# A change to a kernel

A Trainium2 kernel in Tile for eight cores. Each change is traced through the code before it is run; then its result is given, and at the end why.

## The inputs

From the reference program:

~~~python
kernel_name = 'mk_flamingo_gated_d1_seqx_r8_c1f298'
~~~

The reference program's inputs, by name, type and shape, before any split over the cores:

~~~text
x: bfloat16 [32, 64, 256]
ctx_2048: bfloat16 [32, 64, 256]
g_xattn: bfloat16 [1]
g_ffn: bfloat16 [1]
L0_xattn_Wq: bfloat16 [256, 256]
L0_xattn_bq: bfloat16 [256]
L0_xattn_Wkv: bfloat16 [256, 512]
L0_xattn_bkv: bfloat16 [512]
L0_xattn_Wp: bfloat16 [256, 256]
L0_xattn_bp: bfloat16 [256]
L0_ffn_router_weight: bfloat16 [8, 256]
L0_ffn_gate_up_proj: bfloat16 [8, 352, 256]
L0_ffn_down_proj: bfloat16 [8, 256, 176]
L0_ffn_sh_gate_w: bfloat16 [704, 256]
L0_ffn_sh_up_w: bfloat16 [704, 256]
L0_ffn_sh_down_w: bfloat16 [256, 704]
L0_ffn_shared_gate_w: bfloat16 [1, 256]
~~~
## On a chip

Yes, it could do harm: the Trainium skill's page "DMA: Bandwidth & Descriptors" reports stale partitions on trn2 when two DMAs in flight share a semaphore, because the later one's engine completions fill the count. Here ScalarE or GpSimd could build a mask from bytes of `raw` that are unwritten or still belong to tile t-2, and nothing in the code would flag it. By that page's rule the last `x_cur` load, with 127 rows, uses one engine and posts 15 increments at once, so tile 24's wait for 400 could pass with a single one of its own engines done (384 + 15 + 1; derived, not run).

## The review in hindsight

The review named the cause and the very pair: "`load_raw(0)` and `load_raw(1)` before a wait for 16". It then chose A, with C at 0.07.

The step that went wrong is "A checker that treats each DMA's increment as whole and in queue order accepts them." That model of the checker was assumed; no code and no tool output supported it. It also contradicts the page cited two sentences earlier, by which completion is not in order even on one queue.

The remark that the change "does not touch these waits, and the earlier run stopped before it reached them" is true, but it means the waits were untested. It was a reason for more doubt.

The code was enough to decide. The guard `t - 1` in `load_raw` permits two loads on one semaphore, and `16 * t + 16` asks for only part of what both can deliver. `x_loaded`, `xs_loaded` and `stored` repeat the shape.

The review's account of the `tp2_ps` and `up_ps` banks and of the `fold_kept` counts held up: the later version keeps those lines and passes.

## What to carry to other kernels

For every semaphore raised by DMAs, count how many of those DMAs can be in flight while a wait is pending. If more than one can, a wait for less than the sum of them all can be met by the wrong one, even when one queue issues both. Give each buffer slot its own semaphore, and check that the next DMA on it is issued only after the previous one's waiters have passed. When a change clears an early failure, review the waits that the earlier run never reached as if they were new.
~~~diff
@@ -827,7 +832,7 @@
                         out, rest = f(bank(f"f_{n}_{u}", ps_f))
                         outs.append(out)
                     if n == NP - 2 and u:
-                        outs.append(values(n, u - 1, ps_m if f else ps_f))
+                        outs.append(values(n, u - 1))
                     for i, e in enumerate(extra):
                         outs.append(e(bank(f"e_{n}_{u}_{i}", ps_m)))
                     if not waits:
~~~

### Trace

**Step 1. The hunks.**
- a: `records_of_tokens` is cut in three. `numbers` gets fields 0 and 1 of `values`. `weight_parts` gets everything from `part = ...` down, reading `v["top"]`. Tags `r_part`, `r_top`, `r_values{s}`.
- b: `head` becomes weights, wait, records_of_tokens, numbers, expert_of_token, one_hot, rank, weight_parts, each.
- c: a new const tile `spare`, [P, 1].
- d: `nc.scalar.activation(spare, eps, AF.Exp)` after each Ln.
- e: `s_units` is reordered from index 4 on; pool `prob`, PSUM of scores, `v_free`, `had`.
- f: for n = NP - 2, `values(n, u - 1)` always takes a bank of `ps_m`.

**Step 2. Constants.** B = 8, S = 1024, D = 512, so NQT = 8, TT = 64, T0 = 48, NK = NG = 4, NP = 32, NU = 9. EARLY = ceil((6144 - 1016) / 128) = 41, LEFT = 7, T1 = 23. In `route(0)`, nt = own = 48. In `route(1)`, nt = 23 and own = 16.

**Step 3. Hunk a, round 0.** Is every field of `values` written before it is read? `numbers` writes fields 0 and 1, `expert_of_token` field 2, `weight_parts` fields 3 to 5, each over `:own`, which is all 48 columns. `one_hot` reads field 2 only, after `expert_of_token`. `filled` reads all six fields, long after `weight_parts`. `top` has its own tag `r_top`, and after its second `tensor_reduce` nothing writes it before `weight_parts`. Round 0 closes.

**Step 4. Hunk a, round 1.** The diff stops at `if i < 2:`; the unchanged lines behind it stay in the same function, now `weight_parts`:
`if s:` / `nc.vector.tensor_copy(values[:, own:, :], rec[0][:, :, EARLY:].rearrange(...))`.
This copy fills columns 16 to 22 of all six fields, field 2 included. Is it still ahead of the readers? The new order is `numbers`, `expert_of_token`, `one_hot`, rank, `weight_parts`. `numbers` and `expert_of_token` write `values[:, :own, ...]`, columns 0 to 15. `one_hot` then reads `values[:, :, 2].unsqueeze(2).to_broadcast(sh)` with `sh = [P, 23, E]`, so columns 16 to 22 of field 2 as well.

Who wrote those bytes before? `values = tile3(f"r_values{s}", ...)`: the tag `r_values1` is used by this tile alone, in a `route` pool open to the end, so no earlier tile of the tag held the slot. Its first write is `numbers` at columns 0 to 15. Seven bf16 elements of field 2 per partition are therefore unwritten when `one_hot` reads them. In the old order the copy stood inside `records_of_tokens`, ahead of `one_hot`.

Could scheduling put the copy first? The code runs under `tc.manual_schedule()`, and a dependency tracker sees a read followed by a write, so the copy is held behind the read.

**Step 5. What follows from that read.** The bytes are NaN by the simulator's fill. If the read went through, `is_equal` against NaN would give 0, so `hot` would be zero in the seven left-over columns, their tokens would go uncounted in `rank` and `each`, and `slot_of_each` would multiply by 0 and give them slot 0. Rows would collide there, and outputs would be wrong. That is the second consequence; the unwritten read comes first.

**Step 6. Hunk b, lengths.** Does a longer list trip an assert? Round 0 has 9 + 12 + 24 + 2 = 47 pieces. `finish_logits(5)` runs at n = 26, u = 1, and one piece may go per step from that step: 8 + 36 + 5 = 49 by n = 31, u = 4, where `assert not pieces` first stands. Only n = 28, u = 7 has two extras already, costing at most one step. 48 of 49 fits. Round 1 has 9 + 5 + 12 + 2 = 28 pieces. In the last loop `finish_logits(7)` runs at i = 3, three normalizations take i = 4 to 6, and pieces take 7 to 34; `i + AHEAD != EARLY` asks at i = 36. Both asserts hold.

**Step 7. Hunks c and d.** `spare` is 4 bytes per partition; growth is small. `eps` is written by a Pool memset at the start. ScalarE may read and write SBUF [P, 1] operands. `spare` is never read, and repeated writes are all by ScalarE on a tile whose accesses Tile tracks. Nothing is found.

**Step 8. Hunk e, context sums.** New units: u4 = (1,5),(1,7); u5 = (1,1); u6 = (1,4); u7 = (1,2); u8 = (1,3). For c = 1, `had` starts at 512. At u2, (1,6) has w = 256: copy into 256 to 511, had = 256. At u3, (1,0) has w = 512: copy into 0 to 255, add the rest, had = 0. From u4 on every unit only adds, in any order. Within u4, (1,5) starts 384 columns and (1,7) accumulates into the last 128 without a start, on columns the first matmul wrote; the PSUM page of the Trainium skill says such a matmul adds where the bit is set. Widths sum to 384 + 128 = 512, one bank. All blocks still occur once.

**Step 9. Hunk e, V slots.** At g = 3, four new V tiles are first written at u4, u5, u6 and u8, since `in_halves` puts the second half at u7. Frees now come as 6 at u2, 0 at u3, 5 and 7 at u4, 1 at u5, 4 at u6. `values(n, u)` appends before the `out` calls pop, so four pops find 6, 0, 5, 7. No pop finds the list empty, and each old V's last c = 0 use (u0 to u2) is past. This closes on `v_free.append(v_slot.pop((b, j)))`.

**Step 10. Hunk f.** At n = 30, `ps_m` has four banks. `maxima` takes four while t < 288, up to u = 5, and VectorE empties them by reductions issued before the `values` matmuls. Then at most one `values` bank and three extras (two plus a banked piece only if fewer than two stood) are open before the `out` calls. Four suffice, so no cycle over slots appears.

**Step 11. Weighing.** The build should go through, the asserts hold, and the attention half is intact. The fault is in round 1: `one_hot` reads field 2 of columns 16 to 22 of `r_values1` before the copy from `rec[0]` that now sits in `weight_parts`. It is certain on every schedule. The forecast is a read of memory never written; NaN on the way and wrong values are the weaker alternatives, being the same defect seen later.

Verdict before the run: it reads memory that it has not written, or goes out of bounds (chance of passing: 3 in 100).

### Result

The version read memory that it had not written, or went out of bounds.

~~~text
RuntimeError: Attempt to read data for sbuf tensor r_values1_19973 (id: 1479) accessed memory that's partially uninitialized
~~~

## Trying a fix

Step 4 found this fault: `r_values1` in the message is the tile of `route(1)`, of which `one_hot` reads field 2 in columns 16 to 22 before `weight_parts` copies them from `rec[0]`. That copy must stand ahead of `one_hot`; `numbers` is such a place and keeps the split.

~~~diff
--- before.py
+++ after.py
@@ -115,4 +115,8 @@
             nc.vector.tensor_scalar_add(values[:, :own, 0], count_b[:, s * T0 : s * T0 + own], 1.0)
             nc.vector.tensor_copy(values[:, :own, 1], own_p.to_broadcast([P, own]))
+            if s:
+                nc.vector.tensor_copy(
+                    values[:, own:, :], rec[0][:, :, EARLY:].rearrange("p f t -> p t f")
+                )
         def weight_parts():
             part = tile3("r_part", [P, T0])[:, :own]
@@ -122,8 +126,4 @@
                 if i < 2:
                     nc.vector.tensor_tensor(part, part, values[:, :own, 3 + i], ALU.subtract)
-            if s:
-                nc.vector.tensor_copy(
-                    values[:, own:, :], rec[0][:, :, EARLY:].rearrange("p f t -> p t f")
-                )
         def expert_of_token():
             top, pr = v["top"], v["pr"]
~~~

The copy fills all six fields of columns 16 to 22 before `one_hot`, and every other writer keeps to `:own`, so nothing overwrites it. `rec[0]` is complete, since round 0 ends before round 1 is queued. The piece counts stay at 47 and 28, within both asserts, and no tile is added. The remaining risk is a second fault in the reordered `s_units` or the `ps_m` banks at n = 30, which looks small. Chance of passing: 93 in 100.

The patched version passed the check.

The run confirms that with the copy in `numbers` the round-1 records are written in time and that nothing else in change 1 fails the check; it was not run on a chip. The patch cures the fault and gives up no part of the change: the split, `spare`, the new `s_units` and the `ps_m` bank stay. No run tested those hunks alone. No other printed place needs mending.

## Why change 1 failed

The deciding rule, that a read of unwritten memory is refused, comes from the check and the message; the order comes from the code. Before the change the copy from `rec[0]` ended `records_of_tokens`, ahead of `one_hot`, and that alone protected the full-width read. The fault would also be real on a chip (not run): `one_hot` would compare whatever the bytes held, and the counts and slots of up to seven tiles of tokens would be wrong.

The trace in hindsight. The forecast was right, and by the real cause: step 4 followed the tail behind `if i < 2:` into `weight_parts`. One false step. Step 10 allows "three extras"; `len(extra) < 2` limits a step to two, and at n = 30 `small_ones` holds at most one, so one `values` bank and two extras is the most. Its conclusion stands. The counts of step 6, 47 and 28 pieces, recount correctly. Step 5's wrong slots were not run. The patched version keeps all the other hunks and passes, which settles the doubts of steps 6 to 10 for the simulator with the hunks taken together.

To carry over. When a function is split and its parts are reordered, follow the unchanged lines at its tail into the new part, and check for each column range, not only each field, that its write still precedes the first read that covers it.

——————————

Using the data above, extract exactly the lines from the one that holds "after each Ln." to the one that holds "This copy fills", both ends included, and no others.

• **RESULT FOR THIS TASK**:
- d: `nc.scalar.activation(spare, eps, AF.Exp)` after each Ln.
- e: `s_units` is reordered from index 4 on; pool `prob`, PSUM of scores, `v_free`, `had`.
- f: for n = NP - 2, `values(n, u - 1)` always takes a bank of `ps_m`.

**Step 2. Constants.** B = 8, S = 1024, D = 512, so NQT = 8, TT = 64, T0 = 48, NK = NG = 4, NP = 32, NU = 9. EARLY = ceil((6144 - 1016) / 128) = 41, LEFT = 7, T1 = 23. In `route(0)`, nt = own = 48. In `route(1)`, nt = 23 and own = 16.

**Step 3. Hunk a, round 0.** Is every field of `values` written before it is read? `numbers` writes fields 0 and 1, `expert_of_token` field 2, `weight_parts` fields 3 to 5, each over `:own`, which is all 48 columns. `one_hot` reads field 2 only, after `expert_of_token`. `filled` reads all six fields, long after `weight_parts`. `top` has its own tag `r_top`, and after its second `tensor_reduce` nothing writes it before `weight_parts`. Round 0 closes.

**Step 4. Hunk a, round 1.** The diff stops at `if i < 2:`; the unchanged lines behind it stay in the same function, now `weight_parts`:
`if s:` / `nc.vector.tensor_copy(values[:, own:, :], rec[0][:, :, EARLY:].rearrange(...))`.
This copy fills columns 16 to 22 of all six fields, field 2 included. Is it still ahead of the readers? The new order is `numbers`, `expert_of_token`, `one_hot`, rank, `weight_parts`. `numbers` and `expert_of_token` write `values[:, :own, ...]`, columns 0 to 15. `one_hot` then reads `values[:, :, 2].unsqueeze(2).to_broadcast(sh)` with `sh = [P, 23, E]`, so columns 16 to 22 of field 2 as well.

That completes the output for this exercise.